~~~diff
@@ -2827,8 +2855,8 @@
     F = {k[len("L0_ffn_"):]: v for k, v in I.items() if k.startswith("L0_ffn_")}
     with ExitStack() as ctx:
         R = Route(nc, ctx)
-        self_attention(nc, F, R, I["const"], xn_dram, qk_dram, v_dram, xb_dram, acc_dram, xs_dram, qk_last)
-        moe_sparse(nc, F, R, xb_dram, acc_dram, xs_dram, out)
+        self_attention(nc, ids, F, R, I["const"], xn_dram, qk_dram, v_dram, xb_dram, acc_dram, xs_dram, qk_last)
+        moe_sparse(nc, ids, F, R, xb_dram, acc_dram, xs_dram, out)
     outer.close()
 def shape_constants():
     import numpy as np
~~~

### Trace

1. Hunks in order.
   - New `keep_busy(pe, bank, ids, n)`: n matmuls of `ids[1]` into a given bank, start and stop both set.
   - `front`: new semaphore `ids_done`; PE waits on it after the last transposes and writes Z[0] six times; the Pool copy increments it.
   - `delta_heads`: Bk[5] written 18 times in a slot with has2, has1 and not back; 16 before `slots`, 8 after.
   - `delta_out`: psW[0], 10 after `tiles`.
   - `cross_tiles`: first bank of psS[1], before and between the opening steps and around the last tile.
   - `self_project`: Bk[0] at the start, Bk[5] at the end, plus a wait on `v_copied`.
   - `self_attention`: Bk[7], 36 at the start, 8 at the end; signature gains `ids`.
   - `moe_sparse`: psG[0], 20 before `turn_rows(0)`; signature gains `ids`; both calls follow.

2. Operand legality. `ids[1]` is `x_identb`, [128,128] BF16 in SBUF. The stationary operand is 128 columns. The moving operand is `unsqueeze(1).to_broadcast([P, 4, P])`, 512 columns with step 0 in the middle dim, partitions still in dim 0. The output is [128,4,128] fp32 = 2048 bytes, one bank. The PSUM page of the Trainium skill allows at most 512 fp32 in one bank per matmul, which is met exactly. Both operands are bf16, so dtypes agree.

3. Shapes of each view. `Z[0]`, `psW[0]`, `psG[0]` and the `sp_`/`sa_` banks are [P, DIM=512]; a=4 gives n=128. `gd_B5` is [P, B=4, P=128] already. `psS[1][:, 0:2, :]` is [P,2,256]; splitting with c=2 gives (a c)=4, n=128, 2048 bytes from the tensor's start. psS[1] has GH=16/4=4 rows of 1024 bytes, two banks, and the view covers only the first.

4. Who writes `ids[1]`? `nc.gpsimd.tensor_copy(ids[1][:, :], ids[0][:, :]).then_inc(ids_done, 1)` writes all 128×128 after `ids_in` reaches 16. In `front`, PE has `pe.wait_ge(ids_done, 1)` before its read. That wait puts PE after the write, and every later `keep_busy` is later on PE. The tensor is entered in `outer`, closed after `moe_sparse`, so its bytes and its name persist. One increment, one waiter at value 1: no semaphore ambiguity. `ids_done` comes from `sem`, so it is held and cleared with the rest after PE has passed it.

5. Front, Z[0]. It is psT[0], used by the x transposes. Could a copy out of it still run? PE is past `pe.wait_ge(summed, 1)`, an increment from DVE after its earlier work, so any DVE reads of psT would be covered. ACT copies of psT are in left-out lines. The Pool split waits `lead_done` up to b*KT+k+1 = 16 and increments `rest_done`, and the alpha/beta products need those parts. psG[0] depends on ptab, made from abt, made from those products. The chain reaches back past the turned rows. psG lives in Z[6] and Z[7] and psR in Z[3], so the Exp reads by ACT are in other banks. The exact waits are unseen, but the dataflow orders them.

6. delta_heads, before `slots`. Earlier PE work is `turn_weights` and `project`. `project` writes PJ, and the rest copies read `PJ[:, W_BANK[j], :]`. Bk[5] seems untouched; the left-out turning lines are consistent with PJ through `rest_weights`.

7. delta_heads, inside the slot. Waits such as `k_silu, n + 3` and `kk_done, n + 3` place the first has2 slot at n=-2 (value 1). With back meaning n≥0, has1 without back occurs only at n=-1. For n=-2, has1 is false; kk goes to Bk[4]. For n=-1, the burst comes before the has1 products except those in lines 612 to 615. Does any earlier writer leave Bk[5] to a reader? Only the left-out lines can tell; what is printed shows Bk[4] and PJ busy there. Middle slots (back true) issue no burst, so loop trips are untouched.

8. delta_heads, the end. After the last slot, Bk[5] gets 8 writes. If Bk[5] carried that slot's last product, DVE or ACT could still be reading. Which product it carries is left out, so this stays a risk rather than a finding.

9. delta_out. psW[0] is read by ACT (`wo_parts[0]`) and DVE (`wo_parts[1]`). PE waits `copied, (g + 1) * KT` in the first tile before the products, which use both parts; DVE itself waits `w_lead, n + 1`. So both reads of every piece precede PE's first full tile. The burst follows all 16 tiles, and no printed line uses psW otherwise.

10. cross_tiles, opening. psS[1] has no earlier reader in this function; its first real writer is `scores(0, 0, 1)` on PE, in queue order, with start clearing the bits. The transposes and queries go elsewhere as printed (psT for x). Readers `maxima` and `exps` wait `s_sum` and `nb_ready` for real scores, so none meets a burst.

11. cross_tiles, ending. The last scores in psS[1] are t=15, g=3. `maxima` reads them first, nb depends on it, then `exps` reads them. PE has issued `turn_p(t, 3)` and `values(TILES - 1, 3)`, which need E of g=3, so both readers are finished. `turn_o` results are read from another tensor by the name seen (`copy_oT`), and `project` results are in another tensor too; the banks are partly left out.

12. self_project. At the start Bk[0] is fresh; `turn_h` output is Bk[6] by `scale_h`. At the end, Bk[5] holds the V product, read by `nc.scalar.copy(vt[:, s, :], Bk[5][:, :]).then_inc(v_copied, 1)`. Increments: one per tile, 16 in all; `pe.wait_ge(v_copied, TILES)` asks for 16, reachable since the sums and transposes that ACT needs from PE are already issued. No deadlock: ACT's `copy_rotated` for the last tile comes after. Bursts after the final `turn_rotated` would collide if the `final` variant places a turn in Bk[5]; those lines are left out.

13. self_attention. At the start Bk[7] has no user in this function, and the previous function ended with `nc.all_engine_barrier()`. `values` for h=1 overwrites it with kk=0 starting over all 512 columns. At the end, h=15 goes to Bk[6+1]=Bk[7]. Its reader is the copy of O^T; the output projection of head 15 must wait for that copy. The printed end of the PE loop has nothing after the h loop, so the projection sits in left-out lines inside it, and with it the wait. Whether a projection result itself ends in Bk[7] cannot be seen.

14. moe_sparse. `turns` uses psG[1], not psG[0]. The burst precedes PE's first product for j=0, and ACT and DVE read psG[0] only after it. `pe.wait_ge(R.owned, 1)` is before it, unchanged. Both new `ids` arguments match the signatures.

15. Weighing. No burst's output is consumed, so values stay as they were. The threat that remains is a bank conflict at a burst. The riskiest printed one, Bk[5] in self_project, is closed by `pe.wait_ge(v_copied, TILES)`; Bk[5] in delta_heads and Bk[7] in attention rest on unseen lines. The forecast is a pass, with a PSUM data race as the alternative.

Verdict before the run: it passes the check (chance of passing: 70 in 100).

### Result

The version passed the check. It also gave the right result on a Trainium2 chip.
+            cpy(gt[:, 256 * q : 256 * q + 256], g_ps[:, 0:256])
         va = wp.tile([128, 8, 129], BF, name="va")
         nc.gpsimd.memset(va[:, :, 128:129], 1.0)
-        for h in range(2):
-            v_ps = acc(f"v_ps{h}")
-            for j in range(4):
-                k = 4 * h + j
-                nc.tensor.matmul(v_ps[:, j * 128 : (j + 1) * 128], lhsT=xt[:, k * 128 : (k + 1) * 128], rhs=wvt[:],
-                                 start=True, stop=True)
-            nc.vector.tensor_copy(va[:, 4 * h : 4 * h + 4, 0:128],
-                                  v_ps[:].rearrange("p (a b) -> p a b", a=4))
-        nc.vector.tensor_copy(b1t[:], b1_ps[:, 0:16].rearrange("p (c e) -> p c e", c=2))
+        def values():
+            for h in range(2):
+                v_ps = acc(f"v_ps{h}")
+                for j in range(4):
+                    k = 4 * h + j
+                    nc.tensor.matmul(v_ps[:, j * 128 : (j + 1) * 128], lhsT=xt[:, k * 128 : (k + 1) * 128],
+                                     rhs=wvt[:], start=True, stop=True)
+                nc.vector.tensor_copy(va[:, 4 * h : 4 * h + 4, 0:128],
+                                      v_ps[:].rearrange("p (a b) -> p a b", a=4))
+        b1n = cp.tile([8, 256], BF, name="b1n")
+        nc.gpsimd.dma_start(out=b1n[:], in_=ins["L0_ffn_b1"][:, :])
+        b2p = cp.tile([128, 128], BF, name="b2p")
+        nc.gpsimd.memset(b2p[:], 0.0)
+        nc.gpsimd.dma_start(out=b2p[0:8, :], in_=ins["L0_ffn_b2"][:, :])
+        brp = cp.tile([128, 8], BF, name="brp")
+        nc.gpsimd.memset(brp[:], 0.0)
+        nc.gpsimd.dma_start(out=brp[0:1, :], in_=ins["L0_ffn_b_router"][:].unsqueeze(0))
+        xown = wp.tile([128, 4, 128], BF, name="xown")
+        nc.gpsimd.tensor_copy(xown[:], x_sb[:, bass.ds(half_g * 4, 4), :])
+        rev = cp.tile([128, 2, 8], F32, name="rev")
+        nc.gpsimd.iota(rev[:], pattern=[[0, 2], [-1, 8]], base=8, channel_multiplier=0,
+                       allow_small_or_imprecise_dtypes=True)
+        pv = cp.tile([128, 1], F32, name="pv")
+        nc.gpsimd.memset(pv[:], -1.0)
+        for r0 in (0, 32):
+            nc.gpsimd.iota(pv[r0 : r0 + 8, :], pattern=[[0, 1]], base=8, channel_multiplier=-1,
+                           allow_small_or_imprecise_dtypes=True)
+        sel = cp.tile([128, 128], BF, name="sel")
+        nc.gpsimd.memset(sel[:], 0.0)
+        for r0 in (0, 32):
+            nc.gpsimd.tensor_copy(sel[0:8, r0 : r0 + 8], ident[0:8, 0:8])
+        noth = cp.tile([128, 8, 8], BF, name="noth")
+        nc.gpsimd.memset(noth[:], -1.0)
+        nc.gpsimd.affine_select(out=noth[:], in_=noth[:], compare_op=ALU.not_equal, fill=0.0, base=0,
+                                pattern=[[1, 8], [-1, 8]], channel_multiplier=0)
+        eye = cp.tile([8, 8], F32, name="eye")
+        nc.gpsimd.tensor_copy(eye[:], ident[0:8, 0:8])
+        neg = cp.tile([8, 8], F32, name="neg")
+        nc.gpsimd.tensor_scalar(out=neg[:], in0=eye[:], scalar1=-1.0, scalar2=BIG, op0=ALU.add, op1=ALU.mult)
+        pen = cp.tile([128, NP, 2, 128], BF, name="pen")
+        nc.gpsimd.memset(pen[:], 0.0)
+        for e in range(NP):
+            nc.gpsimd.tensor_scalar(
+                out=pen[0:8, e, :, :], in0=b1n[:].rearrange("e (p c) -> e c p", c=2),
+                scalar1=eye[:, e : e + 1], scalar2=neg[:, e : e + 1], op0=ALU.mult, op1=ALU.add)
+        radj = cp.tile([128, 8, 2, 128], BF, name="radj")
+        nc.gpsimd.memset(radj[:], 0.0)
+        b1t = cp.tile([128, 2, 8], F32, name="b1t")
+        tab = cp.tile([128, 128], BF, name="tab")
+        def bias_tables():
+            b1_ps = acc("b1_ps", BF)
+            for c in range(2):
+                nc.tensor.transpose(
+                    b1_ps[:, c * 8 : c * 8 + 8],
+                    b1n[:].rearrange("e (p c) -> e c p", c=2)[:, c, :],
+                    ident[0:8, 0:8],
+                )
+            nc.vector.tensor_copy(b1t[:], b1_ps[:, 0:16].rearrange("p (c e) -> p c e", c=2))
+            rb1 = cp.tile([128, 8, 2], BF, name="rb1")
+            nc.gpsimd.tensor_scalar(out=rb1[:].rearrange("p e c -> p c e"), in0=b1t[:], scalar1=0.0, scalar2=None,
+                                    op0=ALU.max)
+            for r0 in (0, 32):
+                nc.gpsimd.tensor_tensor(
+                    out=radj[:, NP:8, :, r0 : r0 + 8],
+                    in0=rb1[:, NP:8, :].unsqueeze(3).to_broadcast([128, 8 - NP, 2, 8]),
:::
Work task: Of the entries listed above, reproduce only the lines starting at the line containing "both calls follow." and ending at the line containing "4. Who writes". Include both, exactly as they stand.

Answer space:
   - `moe_sparse`: psG[0], 20 before `turn_rows(0)`; signature gains `ids`; both calls follow.

2. Operand legality. `ids[1]` is `x_identb`, [128,128] BF16 in SBUF. The stationary operand is 128 columns. The moving operand is `unsqueeze(1).to_broadcast([P, 4, P])`, 512 columns with step 0 in the middle dim, partitions still in dim 0. The output is [128,4,128] fp32 = 2048 bytes, one bank. The PSUM page of the Trainium skill allows at most 512 fp32 in one bank per matmul, which is met exactly. Both operands are bf16, so dtypes agree.

3. Shapes of each view. `Z[0]`, `psW[0]`, `psG[0]` and the `sp_`/`sa_` banks are [P, DIM=512]; a=4 gives n=128. `gd_B5` is [P, B=4, P=128] already. `psS[1][:, 0:2, :]` is [P,2,256]; splitting with c=2 gives (a c)=4, n=128, 2048 bytes from the tensor's start. psS[1] has GH=16/4=4 rows of 1024 bytes, two banks, and the view covers only the first.

4. Who writes `ids[1]`? `nc.gpsimd.tensor_copy(ids[1][:, :], ids[0][:, :]).then_inc(ids_done, 1)` writes all 128×128 after `ids_in` reaches 16. In `front`, PE has `pe.wait_ge(ids_done, 1)` before its read. That wait puts PE after the write, and every later `keep_busy` is later on PE. The tensor is entered in `outer`, closed after `moe_sparse`, so its bytes and its name persist. One increment, one waiter at value 1: no semaphore ambiguity. `ids_done` comes from `sem`, so it is held and cleared with the rest after PE has passed it.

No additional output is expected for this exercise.